Personal information
- Full name: Romeo Benetti
- Date of birth: 20 October 1945 (age 80)
- Place of birth: Albaredo d'Adige, Italy
- Height: 5 ft 9 in (1.76 m)
- Position: Midfielder

Senior career*
- Years: Team / Apps / (Gls)
- 1963–1964: Bolzano / 31 / (10)
- 1964–1965: Siena / 31 / (7)
- 1965–1967: Taranto / 63 / (11)
- 1967–1968: Palermo / 35 / (2)
- 1968–1969: Juventus / 24 / (1)
- 1969–1970: Sampdoria / 27 / (2)
- 1970–1976: AC Milan / 170 / (32)
- 1976–1979: Juventus / 83 / (12)
- 1979–1981: AS Roma / 27 / (1)
- Total:  / 491 / (78)

International career
- 1971–1980: Italy / 55 / (2)

= Romeo Benetti =

Italian footballer

Romeo Benetti (/it/; born 20 October 1945) is an Italian professional footballer who played as a defensive midfielder.

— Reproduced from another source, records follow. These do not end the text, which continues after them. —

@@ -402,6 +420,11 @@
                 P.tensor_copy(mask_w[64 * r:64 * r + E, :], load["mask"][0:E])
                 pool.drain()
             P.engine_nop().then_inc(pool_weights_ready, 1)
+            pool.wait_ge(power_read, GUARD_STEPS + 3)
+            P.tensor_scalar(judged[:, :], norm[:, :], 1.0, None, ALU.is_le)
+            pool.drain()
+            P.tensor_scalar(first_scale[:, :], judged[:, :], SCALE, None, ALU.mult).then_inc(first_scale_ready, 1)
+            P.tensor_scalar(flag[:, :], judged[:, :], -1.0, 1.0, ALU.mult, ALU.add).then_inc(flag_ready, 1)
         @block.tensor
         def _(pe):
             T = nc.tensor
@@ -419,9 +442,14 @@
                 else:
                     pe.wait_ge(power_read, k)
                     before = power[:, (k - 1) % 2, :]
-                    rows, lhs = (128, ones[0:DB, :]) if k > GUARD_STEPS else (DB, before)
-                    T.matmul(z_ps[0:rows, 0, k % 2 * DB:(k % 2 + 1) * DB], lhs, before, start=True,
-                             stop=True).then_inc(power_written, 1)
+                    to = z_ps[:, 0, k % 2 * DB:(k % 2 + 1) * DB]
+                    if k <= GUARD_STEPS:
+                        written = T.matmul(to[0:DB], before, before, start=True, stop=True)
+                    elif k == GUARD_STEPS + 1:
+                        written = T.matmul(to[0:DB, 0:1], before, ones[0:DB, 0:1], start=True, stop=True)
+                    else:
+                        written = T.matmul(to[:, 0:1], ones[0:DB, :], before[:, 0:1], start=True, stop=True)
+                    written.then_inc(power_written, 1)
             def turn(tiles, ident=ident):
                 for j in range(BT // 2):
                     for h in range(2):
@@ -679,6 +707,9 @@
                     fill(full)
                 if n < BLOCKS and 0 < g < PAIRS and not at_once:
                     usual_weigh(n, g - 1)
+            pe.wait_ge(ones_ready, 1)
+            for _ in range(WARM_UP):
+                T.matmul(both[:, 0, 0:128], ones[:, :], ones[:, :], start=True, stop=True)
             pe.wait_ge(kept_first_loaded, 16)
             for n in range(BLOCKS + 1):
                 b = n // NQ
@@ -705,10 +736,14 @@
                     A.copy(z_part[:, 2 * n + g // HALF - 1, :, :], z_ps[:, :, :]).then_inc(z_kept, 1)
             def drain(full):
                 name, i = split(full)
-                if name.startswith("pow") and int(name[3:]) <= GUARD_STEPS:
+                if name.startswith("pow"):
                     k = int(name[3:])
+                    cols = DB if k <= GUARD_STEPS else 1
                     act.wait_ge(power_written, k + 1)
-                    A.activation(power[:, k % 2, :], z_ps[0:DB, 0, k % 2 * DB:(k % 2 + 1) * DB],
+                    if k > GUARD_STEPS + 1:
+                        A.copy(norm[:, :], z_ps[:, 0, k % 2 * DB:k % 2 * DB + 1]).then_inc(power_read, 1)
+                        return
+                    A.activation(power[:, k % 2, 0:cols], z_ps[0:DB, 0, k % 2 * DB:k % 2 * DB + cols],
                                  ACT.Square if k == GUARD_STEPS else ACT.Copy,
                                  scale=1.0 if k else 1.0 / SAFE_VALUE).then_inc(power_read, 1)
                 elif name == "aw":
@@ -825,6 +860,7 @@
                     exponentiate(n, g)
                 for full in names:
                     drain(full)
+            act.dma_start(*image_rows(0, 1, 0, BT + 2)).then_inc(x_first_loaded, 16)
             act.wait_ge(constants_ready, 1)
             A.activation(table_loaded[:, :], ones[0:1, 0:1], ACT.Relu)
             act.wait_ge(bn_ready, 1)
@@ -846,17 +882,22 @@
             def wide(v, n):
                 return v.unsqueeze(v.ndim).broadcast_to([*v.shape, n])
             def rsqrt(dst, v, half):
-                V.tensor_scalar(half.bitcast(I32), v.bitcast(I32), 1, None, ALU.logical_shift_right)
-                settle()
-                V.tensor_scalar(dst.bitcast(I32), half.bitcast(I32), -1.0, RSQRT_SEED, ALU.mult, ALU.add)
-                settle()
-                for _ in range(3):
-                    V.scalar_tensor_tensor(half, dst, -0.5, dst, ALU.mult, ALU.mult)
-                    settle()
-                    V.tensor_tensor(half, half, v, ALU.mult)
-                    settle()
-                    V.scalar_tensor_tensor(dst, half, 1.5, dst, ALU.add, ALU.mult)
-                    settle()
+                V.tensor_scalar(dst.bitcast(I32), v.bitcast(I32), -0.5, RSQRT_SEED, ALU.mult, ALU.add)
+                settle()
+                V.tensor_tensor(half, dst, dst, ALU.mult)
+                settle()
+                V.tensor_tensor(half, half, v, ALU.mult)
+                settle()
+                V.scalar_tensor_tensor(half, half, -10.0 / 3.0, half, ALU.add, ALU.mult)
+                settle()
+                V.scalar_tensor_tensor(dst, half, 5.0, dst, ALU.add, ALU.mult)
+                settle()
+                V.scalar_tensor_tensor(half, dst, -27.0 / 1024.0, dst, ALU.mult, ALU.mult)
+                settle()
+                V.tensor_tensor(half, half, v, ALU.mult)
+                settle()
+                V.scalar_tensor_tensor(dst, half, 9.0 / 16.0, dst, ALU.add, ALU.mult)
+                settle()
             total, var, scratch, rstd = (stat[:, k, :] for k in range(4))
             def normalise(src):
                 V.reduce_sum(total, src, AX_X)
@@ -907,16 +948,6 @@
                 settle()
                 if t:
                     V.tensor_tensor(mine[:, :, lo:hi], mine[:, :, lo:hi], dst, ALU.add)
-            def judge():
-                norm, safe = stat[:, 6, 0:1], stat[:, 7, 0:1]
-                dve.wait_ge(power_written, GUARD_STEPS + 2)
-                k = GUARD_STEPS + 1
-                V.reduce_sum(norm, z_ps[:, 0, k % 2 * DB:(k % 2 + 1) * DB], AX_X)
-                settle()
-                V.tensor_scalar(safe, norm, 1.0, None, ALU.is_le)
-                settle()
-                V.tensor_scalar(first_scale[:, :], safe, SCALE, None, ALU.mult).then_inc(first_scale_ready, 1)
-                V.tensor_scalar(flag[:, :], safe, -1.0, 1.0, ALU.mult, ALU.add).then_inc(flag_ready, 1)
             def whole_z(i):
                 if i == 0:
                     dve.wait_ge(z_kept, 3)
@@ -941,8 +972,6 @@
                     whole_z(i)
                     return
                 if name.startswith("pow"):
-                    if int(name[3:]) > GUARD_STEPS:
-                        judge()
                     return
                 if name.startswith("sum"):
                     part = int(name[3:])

A tenacious and intimidating player, Benetti played for several Italian clubs throughout his career, winning titles with AC Milan, Juventus and AS Roma. At international level, he represented the Italy national football team on 55 occasions between 1971 and 1980, and took part at the 1974 and 1978 FIFA World Cups, as well as UEFA Euro 1980, achieving fourth-place finishes in the latter two tournaments.

==Club career==
After winning the 1967–68 Serie B title with Palermo, Benetti started his Serie A career in 1968 with Juventus, making 24 appearances and scoring a goal during his first season with the club. However, he did not remain at the club for long, and he joined Sampdoria on loan during the next season. His breakthrough came in the 1970–71 Serie A season, after joining AC Milan in 1970, helping the club to three consecutive second-place finishes in the league between 1970 and 1973. During his time at the club, he won the 1972–73 European Cup Winners' Cup, as well as two Coppa Italia trophies during the 1971–72 and 1972–73 seasons, later being named the club's captain, inheriting the armband from teammate Gianni Rivera. He also scored a memorable long-range goal in the Milan Derby against rivals Inter in March 1973.

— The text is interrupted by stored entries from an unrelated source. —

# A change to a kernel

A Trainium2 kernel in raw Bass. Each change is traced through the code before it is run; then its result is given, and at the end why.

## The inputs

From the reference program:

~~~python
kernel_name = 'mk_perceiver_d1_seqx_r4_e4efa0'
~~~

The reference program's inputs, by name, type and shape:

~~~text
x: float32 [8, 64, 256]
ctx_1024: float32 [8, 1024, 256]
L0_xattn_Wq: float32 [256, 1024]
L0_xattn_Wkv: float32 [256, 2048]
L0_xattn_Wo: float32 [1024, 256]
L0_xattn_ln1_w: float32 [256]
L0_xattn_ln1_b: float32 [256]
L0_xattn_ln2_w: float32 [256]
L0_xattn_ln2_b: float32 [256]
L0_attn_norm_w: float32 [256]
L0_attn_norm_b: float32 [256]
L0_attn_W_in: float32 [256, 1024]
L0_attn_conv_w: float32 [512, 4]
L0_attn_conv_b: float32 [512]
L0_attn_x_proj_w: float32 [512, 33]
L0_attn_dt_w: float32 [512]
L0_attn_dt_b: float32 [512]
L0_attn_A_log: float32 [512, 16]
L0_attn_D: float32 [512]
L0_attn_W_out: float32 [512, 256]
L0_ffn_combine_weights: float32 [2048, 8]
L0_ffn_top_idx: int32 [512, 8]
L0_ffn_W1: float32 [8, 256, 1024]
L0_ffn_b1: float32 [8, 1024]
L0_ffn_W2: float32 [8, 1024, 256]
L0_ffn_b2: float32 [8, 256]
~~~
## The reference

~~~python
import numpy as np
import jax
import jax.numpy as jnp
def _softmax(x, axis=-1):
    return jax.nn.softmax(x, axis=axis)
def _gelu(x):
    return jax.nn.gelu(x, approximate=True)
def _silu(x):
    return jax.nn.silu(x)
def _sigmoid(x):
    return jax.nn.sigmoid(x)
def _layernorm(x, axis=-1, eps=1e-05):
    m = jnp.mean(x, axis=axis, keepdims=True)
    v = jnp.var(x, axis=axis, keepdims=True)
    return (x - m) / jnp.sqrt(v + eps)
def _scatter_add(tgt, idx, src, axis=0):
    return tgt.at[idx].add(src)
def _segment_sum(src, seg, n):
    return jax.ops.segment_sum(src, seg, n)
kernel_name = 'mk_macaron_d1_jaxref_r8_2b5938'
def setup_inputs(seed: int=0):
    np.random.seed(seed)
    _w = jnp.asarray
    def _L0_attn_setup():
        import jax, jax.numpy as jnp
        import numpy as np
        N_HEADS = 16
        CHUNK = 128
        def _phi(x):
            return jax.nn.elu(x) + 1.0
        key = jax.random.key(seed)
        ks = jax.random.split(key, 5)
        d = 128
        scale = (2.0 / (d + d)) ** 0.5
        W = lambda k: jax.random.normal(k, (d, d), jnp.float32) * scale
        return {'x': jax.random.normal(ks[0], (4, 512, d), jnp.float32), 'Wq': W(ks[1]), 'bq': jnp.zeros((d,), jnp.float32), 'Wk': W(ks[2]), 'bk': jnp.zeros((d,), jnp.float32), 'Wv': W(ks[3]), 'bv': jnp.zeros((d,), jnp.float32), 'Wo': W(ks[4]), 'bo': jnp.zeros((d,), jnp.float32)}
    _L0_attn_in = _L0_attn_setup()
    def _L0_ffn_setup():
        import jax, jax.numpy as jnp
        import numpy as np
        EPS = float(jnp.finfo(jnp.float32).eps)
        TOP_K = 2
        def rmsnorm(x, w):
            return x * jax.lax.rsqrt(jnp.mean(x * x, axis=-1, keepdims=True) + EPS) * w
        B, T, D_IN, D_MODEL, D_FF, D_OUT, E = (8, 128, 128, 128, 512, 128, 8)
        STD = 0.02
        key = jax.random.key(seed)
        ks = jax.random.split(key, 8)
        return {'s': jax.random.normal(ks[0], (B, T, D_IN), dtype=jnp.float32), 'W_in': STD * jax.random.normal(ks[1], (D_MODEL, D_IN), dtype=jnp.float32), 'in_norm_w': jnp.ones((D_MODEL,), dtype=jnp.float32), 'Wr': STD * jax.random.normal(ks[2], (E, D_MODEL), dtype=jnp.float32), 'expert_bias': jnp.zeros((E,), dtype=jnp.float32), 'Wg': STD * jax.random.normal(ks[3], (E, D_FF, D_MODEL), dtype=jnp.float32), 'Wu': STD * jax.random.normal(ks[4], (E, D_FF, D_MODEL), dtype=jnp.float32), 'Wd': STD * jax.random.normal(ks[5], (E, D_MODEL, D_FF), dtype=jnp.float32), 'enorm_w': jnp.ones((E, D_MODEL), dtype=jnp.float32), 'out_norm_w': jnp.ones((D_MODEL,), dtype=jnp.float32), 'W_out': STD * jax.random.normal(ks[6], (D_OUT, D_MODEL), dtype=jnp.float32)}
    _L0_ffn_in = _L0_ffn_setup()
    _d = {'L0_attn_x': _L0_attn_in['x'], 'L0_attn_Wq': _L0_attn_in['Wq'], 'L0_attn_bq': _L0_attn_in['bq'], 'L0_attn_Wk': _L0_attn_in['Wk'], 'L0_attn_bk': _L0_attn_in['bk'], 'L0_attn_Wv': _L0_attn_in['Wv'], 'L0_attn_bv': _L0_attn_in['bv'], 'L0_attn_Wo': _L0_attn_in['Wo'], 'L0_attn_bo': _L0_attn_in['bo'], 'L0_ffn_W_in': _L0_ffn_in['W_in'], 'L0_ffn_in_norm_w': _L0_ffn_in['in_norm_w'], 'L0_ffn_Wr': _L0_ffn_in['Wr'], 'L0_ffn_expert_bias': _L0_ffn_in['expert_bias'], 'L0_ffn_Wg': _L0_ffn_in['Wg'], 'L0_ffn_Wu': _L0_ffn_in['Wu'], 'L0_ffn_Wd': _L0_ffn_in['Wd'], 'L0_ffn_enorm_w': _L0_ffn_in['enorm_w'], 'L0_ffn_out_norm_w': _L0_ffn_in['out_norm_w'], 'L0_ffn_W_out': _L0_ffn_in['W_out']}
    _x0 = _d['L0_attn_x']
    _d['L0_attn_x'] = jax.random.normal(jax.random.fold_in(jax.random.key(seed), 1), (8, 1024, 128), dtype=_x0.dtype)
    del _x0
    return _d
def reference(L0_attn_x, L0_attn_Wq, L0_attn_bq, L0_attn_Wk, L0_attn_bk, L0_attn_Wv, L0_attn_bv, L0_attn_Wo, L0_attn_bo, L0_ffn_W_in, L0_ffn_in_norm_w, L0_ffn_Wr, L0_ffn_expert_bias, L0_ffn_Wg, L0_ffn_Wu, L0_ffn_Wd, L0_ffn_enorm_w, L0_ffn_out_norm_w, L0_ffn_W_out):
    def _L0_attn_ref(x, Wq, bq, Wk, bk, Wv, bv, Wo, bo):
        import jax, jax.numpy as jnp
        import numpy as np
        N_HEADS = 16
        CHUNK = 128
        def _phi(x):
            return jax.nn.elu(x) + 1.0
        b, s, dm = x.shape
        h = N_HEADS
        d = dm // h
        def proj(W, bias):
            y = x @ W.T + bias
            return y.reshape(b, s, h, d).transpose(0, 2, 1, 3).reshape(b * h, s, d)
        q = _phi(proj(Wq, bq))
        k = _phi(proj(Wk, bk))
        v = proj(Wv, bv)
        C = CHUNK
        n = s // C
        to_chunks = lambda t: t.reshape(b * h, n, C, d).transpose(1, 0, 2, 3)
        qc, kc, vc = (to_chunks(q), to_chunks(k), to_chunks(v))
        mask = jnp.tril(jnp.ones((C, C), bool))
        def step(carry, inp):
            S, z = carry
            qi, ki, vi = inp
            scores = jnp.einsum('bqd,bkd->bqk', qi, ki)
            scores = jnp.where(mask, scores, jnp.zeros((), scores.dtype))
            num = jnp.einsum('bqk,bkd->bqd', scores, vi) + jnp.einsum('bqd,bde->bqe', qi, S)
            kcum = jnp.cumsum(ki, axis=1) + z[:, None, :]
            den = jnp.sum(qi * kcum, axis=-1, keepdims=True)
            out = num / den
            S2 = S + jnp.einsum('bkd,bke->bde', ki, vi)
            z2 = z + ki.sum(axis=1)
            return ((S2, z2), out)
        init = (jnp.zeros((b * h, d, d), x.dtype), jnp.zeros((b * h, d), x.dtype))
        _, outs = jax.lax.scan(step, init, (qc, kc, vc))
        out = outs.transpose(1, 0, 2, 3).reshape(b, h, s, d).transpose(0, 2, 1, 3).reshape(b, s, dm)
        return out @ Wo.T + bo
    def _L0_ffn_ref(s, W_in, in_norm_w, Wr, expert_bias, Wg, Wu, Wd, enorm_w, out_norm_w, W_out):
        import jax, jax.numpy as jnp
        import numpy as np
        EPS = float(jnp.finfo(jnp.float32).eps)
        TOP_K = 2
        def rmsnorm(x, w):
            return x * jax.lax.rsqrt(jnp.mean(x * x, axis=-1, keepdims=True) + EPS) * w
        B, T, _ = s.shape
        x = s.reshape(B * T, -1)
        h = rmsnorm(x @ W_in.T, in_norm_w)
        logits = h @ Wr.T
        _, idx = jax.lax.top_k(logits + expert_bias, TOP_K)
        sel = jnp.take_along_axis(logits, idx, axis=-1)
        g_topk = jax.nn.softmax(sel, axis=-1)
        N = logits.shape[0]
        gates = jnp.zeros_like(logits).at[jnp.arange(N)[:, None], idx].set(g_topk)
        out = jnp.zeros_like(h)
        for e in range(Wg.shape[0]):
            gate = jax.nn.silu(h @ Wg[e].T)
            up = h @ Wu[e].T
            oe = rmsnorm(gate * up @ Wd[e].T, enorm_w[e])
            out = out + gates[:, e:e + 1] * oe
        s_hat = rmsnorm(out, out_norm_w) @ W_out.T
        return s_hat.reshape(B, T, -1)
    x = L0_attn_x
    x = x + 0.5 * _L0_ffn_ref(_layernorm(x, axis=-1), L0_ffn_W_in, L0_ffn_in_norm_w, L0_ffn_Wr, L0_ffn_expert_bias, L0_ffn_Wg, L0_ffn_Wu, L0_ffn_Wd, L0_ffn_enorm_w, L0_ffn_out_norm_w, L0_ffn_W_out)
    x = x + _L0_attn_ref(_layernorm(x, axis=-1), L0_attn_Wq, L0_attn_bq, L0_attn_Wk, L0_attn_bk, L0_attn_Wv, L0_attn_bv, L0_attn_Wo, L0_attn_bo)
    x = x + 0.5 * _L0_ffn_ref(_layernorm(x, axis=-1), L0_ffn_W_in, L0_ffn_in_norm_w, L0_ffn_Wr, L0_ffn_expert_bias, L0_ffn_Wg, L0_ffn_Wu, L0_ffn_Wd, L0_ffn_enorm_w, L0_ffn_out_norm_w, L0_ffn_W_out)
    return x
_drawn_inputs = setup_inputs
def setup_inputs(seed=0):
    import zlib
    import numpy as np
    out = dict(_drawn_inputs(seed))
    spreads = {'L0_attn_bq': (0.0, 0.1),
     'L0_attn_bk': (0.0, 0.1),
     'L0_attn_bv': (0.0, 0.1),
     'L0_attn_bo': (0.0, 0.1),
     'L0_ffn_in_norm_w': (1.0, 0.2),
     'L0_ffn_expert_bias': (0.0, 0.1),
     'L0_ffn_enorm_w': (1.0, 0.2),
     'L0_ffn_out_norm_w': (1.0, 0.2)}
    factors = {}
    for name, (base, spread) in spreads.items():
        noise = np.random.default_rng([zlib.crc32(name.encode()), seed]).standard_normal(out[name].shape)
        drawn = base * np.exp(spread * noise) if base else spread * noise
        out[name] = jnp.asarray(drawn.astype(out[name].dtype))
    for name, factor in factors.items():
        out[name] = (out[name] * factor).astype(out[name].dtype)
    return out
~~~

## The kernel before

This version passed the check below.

In 1976, he returned to Juventus and won the 1976–77 and 1977–78 Serie A titles, as well as the 1976–77 UEFA Cup, and the Coppa Italia during the 1978–79 season. As his career came to an end he transferred to Roma in 1979, where he remained until 1981, winning two more consecutive Coppa Italia titles before retiring.

==International career==
Benetti won 55 caps for Italy between 1971 and 1980, scoring 2 goals throughout his international career. He made his debut on 25 September 1971 against Mexico. He was member of the Italian squads that took part in the 1974 FIFA World Cup, and also in the 1978 FIFA World Cup, where he wore the number 10 shirt as Italy finished in fourth place; Benetti scored a goal from outside the area in the first round of the tournament, in a 3–1 victory over Hungary. He also took part at the 1980 UEFA European Championship with his country, on home soil, where he helped his team to the semi-finals, eventually finishing the tournament in fourth place once again; he made his final international appearance in the third-place match, which ended in a penalty shoot-out defeat to Czechoslovakia following a 1–1 draw after extra-time, although Benetti was able to net his penalty in the shoot-out. He was voted into Italy's all-time world cup team by website PlanetWorldCup.com and its members.

==Style of play==
Nicknamed Panzer (tank), El Tigre (the tiger), and Roccia (rock), Benetti was a tenacious, mobile, athletic, and complete midfielder, who was known in particular for his physical strength, stamina, charisma, determination, consistency, and leadership as footballer, as well as the trademark moustache that he bore for most of his career. Although he was initially deployed as a winger, he usually played as a central or defensive midfielder, and his hard-tackling style of play in this role epitomised the catenaccio tactics made famous by Italy during the 1970s. Despite being a predominantly defensive-minded player, he was also known for his goal-scoring ability from midfield, due to his powerful and accurate striking ability from distance. Furthermore, Benetti also possessed good technique and distribution, which enabled him to function as a deep-lying playmaker at times, and start attacking plays and create goalscoring opportunities after winning back the ball, in particular when playing in teams that lacked a true midfield playmaker. In 2007, he was voted in at number 30 in a list of Football's 50 Greatest Hardmen by The Times online.

==Honours==
Juventus
- Serie A: 1976–77, 1977–78
- UEFA Cup: 1976–77
- Coppa Italia: 1978–79

AC Milan
- Coppa Italia: 1971–72, 1972–73
- UEFA Cup Winners Cup: 1972–73

AS Roma
- Coppa Italia: 1979–80, 1980–81

Palermo
- Serie B: 1967–68

Italy
- FIFA World Cup: 1978 (fourth place)
- UEFA European Championship: 1980 (fourth place)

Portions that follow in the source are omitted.